Northeastern Section - 53rd Annual Meeting - 2018

Paper No. 58-1
Presentation Time: 8:00 AM-12:00 PM


CONNER, Christine C., Department of Geologic Sciences, Salem State University, Salem, MA 01970 and CULLEN, James L., Department of Geologic Sciences, Salem State University, Salem, MA; Department of Geologic Sciences, Salem State University, Salem, MA 01970

Recently several high-quality climate records from Greenland ice cores and north Atlantic deep- sea sediments have revealed that Holocene climate may not be as stable as previously thought, and that the millennial-scale rapid climate oscillations that characterized the last glacial interval have continued, but at a lower amplitude, into the Holocene Epoch. We have investigated these fluctuations in a set of high sedimentation records (EW9302 23GGC and ODP sites 980 and 984) from the northeast North Atlantic. We have documented Holocene changes in surface water conditions using stable oxygen isotope variations on three planktic foraminiferal species (G. bulloides, G. quinqueloba, and N. pachyderma (dextral)) and changes in the concentration of >150μm lithic grains per gram of sediment, or ice rafted debris (IRD). The records are well constrained with AMS carbon-14 dates that enable us to compare these records over the past 2800 years.

23GGC has a higher late Holocene accumulation rate (45cm/kyr) than 980 and 984 and a notably higher input of IRD than is recorded at the other two locations. This more detailed record reveals ten distinct rapid increases in IRD (up to 237 lithic grains/gram) since 2800 calibrated YBP that have been preliminarily correlated with a series of smaller abrupt increases in ODP980 to the southeast and are likely associated with ice calving events related to the Greenland Ice Sheet.
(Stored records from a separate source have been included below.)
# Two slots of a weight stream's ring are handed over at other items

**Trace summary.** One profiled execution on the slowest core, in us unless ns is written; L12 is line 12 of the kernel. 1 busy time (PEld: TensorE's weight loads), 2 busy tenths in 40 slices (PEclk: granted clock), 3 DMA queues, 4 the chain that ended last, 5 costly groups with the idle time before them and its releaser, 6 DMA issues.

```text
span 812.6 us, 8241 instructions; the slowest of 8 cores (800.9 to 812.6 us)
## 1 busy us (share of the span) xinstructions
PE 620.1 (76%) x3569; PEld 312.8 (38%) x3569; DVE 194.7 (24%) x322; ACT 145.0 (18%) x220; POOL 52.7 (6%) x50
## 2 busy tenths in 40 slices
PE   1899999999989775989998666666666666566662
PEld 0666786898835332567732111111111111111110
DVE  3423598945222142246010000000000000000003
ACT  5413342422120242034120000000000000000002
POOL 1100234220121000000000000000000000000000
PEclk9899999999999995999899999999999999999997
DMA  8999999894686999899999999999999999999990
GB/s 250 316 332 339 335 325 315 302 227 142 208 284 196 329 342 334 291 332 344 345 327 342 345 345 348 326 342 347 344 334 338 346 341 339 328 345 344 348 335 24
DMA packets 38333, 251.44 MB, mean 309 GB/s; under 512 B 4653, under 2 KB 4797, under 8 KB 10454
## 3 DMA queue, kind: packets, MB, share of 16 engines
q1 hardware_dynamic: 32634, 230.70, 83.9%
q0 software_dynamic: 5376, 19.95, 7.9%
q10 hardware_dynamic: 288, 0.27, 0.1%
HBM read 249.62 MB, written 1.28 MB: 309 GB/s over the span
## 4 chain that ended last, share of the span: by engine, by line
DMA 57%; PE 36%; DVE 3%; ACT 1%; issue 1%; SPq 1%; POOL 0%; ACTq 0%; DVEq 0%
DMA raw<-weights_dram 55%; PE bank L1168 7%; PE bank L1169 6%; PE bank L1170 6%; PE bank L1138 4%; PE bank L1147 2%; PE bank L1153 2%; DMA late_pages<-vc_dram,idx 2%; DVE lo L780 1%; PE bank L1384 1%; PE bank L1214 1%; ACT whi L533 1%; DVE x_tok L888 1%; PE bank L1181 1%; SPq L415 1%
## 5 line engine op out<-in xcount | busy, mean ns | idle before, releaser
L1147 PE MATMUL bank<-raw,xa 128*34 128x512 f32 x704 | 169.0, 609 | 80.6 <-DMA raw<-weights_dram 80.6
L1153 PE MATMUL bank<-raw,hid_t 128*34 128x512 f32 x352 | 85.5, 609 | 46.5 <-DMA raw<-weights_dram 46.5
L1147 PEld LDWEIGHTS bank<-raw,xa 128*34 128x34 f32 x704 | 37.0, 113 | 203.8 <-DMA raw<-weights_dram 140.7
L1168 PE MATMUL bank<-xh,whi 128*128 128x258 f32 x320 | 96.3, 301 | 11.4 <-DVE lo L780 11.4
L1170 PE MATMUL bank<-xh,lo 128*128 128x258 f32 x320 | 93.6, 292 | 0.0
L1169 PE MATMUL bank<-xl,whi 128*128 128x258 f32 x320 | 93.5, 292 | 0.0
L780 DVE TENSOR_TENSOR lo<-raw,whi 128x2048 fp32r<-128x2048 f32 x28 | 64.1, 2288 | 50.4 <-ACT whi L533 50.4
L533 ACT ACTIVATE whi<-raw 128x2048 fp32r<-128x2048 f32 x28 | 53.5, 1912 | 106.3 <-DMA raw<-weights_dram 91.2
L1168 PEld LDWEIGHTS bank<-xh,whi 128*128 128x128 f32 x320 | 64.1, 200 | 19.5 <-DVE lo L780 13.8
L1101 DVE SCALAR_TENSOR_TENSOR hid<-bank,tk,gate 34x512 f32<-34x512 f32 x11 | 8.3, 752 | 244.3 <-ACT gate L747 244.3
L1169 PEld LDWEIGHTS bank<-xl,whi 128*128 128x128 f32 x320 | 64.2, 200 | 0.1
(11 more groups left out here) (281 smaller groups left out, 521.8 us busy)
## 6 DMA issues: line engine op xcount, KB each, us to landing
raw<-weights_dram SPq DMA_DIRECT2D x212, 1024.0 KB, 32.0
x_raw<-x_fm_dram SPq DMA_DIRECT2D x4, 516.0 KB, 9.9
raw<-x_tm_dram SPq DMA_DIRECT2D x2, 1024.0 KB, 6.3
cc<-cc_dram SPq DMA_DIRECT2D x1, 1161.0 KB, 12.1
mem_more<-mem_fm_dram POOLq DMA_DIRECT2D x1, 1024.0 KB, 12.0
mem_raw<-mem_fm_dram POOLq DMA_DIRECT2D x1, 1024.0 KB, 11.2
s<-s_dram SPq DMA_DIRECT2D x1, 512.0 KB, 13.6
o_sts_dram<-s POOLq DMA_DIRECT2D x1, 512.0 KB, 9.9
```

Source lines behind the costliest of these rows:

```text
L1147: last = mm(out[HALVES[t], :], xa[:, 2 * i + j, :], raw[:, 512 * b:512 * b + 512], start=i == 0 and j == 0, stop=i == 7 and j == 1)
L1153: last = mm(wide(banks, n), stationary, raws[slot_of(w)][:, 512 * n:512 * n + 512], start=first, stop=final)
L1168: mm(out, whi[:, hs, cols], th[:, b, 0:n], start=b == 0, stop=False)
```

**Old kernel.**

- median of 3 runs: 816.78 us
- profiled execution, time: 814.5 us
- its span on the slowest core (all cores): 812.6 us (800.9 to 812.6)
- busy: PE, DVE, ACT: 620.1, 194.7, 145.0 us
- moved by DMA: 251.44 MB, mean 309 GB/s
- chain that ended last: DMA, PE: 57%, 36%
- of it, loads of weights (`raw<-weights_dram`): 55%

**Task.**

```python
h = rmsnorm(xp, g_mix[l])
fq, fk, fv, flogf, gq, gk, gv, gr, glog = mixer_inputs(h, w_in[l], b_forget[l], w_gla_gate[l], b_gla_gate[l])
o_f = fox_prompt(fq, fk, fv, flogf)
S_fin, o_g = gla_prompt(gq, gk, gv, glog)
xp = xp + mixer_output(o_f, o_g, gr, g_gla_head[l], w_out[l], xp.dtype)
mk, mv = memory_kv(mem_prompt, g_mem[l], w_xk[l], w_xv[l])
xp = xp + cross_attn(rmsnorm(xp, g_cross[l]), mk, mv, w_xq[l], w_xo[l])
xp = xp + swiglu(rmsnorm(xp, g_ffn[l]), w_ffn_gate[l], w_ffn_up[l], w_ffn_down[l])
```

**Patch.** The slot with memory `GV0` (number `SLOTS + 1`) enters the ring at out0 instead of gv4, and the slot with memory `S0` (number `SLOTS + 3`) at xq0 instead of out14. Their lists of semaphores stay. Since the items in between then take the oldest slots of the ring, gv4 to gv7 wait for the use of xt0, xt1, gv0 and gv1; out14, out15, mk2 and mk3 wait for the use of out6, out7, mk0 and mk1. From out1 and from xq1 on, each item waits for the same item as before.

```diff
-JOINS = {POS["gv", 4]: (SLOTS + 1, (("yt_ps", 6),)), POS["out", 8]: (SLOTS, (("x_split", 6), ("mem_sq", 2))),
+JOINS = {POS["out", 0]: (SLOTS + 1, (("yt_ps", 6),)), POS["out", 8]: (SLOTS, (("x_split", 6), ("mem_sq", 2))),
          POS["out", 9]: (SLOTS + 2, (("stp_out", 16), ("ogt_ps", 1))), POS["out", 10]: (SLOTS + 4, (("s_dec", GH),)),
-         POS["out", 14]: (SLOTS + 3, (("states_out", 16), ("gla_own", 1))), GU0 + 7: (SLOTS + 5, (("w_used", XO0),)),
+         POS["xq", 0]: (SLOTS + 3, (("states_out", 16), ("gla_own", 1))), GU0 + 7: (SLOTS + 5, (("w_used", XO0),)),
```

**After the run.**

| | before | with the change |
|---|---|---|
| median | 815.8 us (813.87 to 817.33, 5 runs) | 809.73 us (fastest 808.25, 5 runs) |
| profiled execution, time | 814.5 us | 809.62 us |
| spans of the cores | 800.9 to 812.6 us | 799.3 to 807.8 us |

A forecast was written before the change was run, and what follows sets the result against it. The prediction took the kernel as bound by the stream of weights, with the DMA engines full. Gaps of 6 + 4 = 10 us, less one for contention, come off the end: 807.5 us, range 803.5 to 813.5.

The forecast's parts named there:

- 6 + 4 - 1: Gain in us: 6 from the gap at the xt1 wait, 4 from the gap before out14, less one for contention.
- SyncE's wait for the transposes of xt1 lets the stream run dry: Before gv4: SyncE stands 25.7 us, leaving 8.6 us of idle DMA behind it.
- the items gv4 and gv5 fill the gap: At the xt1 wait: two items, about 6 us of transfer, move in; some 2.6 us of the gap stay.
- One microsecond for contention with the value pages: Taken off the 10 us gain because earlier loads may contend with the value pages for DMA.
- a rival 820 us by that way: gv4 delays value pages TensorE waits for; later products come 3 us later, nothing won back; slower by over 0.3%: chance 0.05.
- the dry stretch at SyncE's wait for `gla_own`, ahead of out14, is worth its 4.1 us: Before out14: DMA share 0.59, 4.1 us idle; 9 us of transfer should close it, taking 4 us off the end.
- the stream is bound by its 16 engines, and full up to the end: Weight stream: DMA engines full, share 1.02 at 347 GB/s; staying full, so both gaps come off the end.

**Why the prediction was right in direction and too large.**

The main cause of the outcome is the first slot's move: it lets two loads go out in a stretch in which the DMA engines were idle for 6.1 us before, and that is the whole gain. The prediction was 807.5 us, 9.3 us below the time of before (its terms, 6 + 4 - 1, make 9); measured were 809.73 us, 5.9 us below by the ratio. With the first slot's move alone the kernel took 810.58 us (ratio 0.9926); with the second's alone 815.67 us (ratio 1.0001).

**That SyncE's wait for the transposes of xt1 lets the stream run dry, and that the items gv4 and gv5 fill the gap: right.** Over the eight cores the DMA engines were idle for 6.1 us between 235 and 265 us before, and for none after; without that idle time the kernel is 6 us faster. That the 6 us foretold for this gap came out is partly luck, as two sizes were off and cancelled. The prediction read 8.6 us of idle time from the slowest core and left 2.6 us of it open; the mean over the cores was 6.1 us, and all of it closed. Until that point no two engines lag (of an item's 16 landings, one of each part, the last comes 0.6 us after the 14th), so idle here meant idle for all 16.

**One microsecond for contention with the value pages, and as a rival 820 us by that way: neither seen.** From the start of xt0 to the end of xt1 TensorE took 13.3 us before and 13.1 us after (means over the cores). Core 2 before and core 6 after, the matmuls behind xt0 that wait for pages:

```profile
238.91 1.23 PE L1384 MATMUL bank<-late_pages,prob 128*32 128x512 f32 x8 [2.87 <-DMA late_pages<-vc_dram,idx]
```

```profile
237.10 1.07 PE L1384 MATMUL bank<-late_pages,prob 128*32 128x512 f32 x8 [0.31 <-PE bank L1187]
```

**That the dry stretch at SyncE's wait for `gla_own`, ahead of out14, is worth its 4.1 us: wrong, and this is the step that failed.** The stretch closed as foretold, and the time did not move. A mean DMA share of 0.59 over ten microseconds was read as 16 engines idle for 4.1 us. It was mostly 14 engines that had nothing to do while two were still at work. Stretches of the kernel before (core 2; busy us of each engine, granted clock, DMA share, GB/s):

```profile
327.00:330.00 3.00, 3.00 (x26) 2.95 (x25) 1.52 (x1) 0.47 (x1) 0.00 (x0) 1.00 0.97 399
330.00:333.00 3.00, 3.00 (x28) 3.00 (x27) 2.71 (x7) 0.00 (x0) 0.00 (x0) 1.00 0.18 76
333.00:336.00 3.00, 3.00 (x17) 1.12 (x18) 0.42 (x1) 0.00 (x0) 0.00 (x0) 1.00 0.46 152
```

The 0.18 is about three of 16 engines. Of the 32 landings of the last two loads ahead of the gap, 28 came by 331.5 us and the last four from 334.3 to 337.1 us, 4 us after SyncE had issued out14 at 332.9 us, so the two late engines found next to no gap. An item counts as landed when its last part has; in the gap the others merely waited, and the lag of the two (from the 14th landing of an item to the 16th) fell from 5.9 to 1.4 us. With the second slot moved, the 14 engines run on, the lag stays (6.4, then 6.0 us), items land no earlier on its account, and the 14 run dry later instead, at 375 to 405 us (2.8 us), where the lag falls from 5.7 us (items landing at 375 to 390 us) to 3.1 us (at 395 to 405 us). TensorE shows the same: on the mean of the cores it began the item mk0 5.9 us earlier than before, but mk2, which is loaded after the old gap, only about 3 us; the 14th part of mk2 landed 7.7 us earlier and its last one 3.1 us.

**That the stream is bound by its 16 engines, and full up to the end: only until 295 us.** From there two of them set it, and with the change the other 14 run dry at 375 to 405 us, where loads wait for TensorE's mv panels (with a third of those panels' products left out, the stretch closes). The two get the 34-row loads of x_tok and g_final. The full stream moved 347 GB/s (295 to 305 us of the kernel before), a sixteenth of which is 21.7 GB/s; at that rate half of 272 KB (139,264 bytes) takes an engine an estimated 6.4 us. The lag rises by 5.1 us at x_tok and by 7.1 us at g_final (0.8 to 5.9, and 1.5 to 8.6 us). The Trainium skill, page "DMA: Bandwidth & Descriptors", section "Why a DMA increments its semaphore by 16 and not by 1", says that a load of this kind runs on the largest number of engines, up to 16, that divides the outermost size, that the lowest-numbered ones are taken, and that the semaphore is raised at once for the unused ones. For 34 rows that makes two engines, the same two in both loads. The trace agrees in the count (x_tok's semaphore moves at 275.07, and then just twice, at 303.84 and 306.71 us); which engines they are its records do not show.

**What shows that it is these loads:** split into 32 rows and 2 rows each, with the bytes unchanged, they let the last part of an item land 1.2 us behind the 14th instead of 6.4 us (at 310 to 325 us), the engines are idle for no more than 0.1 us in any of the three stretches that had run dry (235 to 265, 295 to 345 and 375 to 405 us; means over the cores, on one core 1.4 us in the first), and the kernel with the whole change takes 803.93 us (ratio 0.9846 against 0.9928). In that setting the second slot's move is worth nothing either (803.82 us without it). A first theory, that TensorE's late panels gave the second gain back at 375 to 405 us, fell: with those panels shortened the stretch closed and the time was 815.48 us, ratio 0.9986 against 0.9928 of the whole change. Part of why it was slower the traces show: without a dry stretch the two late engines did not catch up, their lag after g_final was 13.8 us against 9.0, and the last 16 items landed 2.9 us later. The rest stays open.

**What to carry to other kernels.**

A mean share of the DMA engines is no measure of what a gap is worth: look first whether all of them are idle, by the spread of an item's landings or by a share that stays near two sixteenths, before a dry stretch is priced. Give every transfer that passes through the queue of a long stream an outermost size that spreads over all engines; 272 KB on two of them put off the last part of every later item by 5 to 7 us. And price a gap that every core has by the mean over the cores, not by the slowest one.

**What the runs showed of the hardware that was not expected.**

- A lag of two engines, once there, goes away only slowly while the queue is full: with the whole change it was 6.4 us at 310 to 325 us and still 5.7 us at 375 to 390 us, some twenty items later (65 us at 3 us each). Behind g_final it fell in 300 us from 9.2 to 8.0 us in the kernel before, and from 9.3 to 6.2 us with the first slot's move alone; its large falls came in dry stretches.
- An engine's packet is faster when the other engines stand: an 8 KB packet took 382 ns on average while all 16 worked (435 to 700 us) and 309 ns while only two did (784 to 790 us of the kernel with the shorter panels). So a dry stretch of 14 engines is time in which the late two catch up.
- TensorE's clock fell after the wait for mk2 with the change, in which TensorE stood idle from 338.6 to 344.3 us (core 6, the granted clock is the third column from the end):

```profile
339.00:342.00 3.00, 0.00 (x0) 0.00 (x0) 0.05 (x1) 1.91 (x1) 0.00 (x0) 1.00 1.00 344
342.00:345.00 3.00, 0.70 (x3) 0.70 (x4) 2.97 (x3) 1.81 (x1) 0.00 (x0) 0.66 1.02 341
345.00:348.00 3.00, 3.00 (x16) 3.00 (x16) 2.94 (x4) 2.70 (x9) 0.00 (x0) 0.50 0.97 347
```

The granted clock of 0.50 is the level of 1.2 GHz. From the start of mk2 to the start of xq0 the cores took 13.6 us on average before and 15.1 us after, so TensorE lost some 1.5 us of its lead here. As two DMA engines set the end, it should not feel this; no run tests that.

Analysis of our planktic foraminifer δ18O data reveals coherent abrupt changes of up to 0.8 o/oo in all three species, recording rapid changes in NE North Atlantic surface water conditions. Lighter δ18O values in all three species seem to be coupled with increases in IRD input suggesting our δ18O records are responding more to changes in sea surface salinity (SSS) than to changes sea surface temperature (SST) which we would expect to be lower (and thus be associated with heavier δ18O values) during events of increased IRD input.